● EXERCISE AIM:
Given the material below, return only the lines starting at the line with "goes from 10" and ending at the line with "3. Score banks.", exactly as they appear.

● DATASET EXCERPTS:
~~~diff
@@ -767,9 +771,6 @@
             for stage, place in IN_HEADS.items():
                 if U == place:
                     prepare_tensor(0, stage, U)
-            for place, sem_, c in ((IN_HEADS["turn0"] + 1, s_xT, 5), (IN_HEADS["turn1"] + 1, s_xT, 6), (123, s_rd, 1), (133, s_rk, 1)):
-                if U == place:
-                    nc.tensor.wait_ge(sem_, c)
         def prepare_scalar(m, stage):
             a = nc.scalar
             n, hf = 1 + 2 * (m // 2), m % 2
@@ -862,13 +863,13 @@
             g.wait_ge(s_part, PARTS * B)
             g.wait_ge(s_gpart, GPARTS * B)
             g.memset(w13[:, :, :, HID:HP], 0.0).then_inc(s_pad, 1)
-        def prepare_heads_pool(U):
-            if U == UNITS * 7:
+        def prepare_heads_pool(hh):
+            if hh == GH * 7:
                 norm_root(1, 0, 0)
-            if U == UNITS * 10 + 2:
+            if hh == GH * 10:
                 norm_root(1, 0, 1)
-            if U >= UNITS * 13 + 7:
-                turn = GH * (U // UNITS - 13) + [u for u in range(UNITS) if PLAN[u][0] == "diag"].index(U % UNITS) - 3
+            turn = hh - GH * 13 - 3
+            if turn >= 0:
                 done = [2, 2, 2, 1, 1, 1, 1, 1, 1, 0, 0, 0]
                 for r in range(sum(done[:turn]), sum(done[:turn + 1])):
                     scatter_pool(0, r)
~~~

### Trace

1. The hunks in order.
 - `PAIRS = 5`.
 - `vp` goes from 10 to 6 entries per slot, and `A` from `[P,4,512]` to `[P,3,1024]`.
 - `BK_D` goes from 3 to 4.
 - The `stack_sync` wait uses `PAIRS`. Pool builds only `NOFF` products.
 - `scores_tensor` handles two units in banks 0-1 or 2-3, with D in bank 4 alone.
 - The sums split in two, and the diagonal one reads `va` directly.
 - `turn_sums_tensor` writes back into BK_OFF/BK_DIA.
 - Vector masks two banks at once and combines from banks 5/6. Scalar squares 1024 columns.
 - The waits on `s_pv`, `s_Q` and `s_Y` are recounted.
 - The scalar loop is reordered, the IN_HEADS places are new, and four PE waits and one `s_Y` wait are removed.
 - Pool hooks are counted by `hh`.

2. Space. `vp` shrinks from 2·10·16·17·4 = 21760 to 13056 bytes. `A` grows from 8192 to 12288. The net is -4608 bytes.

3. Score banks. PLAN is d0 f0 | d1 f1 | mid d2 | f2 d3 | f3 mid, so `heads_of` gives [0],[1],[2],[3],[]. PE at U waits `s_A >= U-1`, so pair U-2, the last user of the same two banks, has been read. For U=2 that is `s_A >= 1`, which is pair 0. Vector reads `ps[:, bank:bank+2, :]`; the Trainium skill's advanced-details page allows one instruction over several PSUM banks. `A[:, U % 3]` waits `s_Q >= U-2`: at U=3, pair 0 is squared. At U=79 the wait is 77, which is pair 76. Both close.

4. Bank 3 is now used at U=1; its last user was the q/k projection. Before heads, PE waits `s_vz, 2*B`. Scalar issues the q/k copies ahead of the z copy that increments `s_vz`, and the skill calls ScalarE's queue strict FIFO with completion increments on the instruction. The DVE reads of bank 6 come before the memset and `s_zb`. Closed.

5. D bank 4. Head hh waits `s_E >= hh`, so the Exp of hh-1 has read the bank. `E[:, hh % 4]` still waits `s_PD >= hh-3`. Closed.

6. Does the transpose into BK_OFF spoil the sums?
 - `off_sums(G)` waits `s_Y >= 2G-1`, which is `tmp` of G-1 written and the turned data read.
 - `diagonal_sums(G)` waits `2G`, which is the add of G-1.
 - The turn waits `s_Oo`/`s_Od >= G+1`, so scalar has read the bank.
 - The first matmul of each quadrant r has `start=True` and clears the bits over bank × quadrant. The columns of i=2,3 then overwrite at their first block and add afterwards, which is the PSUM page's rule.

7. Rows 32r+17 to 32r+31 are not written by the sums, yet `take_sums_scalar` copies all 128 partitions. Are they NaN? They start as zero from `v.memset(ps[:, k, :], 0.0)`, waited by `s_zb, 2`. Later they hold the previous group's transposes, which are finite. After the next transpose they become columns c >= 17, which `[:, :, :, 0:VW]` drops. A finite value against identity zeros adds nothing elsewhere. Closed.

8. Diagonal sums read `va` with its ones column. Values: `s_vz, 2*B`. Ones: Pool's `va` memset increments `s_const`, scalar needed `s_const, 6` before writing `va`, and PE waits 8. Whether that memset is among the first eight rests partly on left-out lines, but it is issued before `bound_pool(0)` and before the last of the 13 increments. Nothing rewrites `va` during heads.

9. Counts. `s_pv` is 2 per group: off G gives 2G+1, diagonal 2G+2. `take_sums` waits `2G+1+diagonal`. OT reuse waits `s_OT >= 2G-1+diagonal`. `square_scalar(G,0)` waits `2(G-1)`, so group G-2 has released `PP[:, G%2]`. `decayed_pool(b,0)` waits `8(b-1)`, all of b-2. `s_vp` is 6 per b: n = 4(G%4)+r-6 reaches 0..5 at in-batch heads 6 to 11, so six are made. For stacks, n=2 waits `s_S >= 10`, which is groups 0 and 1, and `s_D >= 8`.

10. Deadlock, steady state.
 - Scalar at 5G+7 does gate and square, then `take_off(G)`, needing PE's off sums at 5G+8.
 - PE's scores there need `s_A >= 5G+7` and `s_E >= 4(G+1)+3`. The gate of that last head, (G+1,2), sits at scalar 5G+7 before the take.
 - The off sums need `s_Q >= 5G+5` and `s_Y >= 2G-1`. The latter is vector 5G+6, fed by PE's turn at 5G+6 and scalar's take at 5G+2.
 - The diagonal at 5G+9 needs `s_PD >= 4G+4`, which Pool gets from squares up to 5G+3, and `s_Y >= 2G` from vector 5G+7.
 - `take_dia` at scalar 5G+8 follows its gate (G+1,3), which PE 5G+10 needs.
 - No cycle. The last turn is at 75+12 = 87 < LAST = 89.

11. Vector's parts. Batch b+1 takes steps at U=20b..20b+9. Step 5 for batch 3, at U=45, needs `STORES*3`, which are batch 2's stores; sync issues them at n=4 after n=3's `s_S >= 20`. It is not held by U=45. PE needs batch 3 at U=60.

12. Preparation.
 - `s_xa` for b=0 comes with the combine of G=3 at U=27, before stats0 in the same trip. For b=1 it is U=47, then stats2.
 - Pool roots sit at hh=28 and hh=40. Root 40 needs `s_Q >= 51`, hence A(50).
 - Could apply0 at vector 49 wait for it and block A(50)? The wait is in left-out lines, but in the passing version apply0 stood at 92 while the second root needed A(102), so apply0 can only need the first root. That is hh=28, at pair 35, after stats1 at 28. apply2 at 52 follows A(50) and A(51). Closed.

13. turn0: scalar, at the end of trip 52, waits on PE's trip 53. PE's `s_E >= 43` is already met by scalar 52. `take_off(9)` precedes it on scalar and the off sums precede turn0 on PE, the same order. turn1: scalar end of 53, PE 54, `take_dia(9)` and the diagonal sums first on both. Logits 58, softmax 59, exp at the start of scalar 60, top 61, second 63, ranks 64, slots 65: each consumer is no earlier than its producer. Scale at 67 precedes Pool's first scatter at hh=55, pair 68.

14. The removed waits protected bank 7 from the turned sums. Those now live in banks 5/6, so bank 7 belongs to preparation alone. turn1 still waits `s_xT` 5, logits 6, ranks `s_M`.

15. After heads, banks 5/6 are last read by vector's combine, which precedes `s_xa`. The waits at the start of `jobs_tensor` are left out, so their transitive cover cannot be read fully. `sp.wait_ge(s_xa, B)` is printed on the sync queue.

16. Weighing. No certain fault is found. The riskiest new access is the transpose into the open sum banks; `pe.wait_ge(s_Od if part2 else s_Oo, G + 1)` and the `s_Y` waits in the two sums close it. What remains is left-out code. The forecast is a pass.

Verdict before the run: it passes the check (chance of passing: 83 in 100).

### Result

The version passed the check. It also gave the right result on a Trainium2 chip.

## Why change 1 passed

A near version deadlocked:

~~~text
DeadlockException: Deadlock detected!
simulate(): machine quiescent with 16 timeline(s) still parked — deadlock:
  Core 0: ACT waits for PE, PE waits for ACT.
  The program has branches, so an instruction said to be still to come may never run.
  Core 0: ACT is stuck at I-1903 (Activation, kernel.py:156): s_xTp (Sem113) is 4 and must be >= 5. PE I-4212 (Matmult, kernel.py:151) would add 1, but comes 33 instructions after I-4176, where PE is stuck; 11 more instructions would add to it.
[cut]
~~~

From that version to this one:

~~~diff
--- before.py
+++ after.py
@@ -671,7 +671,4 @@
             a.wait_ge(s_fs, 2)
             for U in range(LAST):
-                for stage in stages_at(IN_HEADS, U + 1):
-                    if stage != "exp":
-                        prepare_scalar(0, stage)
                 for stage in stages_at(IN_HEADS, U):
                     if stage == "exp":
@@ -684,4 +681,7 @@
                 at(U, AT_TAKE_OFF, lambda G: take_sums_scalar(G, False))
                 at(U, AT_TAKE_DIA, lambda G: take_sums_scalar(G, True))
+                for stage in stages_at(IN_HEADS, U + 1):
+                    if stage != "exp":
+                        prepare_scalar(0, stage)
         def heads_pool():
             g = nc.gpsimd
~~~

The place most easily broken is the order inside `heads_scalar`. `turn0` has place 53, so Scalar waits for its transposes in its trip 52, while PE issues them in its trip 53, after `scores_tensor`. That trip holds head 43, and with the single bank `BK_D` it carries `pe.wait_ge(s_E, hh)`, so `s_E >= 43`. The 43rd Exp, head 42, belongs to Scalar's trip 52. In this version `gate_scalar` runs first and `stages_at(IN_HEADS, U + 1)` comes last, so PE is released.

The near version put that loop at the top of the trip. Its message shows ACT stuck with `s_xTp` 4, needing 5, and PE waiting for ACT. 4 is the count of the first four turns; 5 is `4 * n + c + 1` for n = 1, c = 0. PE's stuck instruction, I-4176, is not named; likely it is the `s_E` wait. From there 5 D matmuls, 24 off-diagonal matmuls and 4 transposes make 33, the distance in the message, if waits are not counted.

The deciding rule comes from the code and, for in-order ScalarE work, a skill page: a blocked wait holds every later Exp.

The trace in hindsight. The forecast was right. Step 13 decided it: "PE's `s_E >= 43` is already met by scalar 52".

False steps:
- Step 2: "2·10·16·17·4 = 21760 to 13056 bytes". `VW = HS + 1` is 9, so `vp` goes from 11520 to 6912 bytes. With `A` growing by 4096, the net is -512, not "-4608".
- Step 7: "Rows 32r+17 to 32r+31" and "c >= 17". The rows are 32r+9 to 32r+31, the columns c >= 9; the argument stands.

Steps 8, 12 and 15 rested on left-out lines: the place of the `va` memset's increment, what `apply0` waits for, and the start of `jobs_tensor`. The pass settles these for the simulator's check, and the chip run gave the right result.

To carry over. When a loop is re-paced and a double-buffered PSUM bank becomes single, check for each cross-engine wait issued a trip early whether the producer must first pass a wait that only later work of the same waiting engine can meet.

● ANSWER TO THE EXERCISE:
 - `vp` goes from 10 to 6 entries per slot, and `A` from `[P,4,512]` to `[P,3,1024]`.
 - `BK_D` goes from 3 to 4.
 - The `stack_sync` wait uses `PAIRS`. Pool builds only `NOFF` products.
 - `scores_tensor` handles two units in banks 0-1 or 2-3, with D in bank 4 alone.
 - The sums split in two, and the diagonal one reads `va` directly.
 - `turn_sums_tensor` writes back into BK_OFF/BK_DIA.
 - Vector masks two banks at once and combines from banks 5/6. Scalar squares 1024 columns.
 - The waits on `s_pv`, `s_Q` and `s_Y` are recounted.
 - The scalar loop is reordered, the IN_HEADS places are new, and four PE waits and one `s_Y` wait are removed.
 - Pool hooks are counted by `hh`.

2. Space. `vp` shrinks from 2·10·16·17·4 = 21760 to 13056 bytes. `A` grows from 8192 to 12288. The net is -4608 bytes.

3. Score banks. PLAN is d0 f0 | d1 f1 | mid d2 | f2 d3 | f3 mid, so `heads_of` gives [0],[1],[2],[3],[]. PE at U waits `s_A >= U-1`, so pair U-2, the last user of the same two banks, has been read. For U=2 that is `s_A >= 1`, which is pair 0. Vector reads `ps[:, bank:bank+2, :]`; the Trainium skill's advanced-details page allows one instruction over several PSUM banks. `A[:, U % 3]` waits `s_Q >= U-2`: at U=3, pair 0 is squared. At U=79 the wait is 77, which is pair 76. Both close.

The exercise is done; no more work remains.